91Ó°ÊÓ

We will condition on \(X_1\). There are two possibilities: either \(X_1 < x\) and \(N=1\), or \(X_1 \geq x\) and the sequence starts at \(X_2\). So, we can write the expected value \(f(x)\) as follows: $$ f(x) = P[X_1 < x] + E[N | X_1 \geq x] \cdot P[X_1 \geq x] . $$ Now, notice that since \(X_1 \sim U(0, 1)\), we have \(P[X_1 < x] = x\) and \(P[X_1 \ge x] = 1-x\). Also, given \(X_1 \ge x\), the sequence starting at \(X_2\) is the same as the original sequence starting at \(X_1\), so \(E[N | X_1 \geq x] = 1 + f(x)\). Therefore, $$ f(x) = x + (1 + f(x))(1-x) . $$

Now we need to differentiate both sides of the equation \(f(x) = x + (1 + f(x))(1-x)\). The derivative of \(f(x)\) is \(f'(x)\), and by using the product and chain rule, we get $$ f'(x) = 1 - (1 + f(x)) + (1-x)f'(x) $$.

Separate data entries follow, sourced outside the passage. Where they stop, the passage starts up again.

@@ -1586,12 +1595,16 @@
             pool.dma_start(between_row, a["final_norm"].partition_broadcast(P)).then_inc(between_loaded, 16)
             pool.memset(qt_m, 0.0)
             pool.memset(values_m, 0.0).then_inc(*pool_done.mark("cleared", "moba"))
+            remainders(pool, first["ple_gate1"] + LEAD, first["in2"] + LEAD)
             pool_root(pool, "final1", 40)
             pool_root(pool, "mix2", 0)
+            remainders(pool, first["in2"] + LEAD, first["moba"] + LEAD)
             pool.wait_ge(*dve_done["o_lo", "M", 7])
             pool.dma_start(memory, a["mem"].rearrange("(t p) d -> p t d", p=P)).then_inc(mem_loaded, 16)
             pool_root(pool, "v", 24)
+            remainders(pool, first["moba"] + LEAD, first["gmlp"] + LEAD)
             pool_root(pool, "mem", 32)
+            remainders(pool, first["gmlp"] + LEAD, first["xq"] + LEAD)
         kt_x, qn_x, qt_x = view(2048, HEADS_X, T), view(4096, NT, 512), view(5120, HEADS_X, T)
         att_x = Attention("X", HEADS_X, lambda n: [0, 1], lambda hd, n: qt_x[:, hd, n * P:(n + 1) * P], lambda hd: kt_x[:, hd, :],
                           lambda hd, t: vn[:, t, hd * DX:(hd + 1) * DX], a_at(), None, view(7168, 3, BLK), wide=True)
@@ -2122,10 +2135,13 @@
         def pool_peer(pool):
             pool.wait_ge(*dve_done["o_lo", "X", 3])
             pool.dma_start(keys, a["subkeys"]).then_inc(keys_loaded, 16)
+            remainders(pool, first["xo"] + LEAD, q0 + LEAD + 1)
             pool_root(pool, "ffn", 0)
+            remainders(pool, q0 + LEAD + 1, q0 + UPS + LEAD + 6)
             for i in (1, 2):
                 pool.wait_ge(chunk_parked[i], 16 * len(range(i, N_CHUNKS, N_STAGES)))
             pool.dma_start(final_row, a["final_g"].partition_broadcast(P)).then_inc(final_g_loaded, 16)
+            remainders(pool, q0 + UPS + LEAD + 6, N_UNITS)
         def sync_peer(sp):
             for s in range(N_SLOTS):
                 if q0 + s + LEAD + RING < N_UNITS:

We can now solve the resulting equation \(f'(x) = 1 - (1 + f(x)) + (1-x)f'(x)\). We will first isolate \(f'(x)\) terms on one side of the equation: $$ f'(x) - (1-x)f'(x) = 1 - (1 + f(x)) $$ Factor out \(f'(x)\) on the left-hand side: $$ f'(x)(1-(1-x)) = -f(x) $$ We notice that the left-hand side simplifies to: $$ f'(x)x = -f(x) . $$ Now, we will solve this first-order linear differential equation. One way of solving this is by multiplying both sides of the equation by the integrating factor \(\mu(x) = e^{\int\frac{1}{x}dx} = x\) $$ x^2f'(x) + xf(x) = 0 . $$ Now, we notice that the left-hand side of the equation is the derivative of the product \(x^2f(x)\). So, integrating both sides with respect to \(x\) we get $$ \int d(x^2f(x)) = \int 0 dx $$ $$ x^2f(x) = c , $$ where \(c\) is the constant of integration. We will find the constant \(c\) by plugging in the boundary condition \(f(1) = 1\). This gives: $$ 1 = c \Rightarrow x^2f(x) = 1 . $$ Finally, we have $$ f(x) = \frac{1}{x^2} . $$

Now we will argue that $$ P[N \geq k] = \frac{(1-x)^{k-1}}{(k-1)!} $$ To start, notice that \(N \geq k\) is equivalent to the first \(k-1\) pairs of consecutive random variables \((X_1, X_2), (X_2, X_3),..., (X_{k-2}, X_{k-1})\) satisfying \(X_i \le X_{i+1}\). This is because \(N \geq k\) implies that the first time \(X_n < X_{n-1}\) occurs is at \(n \ge k\), and therefore, \(X_i > X_{i+1}\) does not occur for any \(i < k - 1\). Consider the first \(k-1\) terms of the sequence \((X_1, X_2, ..., X_{k-1})\). We can think of this sequence as a random walk in \([0,1]\). Notice that the steps of the random walk are uniform random variables in \((0,1)\), so the probability that the first \(k-1\) terms are all less than \(x\) is given by the volume of the simplex defined by the constraints \(0\le X_i \le X_{i+1} \le x, 1 \le i \le k-2\). This volume can be computed as: $$ V_k = \int_0^x \int_0^{x_1} ... \int_0^{x_{k-2}} dx_{k-2} ... dx_{1} $$ Now we notice that this integral represents the probability of the event \(N \geq k\) as $$ P[N \geq k] = \frac{V_k}{(k-1)!} $$ where \(V_k\) can be obtained using the formula \( V_k = x^{k-1}(1-x)\). Substituting this in the above equation, we have $$ P[N\geq k] = \frac{(1-x)^{k-1}}{(k-1)!} . $$

Now we will use the result from part (d) to find \(f(x)\). $$ f(x) = E[N] = \sum_{k=1}^{\infty} kP[N=k] $$ The probability \(P[N=k]\) can be expressed in terms of \(P[N\geq k]\) as follows: $$ P[N=k] = P[N\geq k] - P[N\geq k+1] , $$ which allows us to rewrite the expression for \(f(x)\): $$ f(x) = \sum_{k=1}^{\infty}\left( P[N\geq k] - P[N\geq k+1] \right) $$ Using properties of infinite sums, this expression can be rearranged as: $$ f(x) = P[N\geq 1] = \frac{(1-x)^{1-1}}{(1-1)!} = 1 $$ Thus, our second approach gives us \(f(x)=1\) for the given problem. However, this second approach is wrong by construction, since our result contradicts the correct solution (f(x) = 1/x^2) obtained in part (c).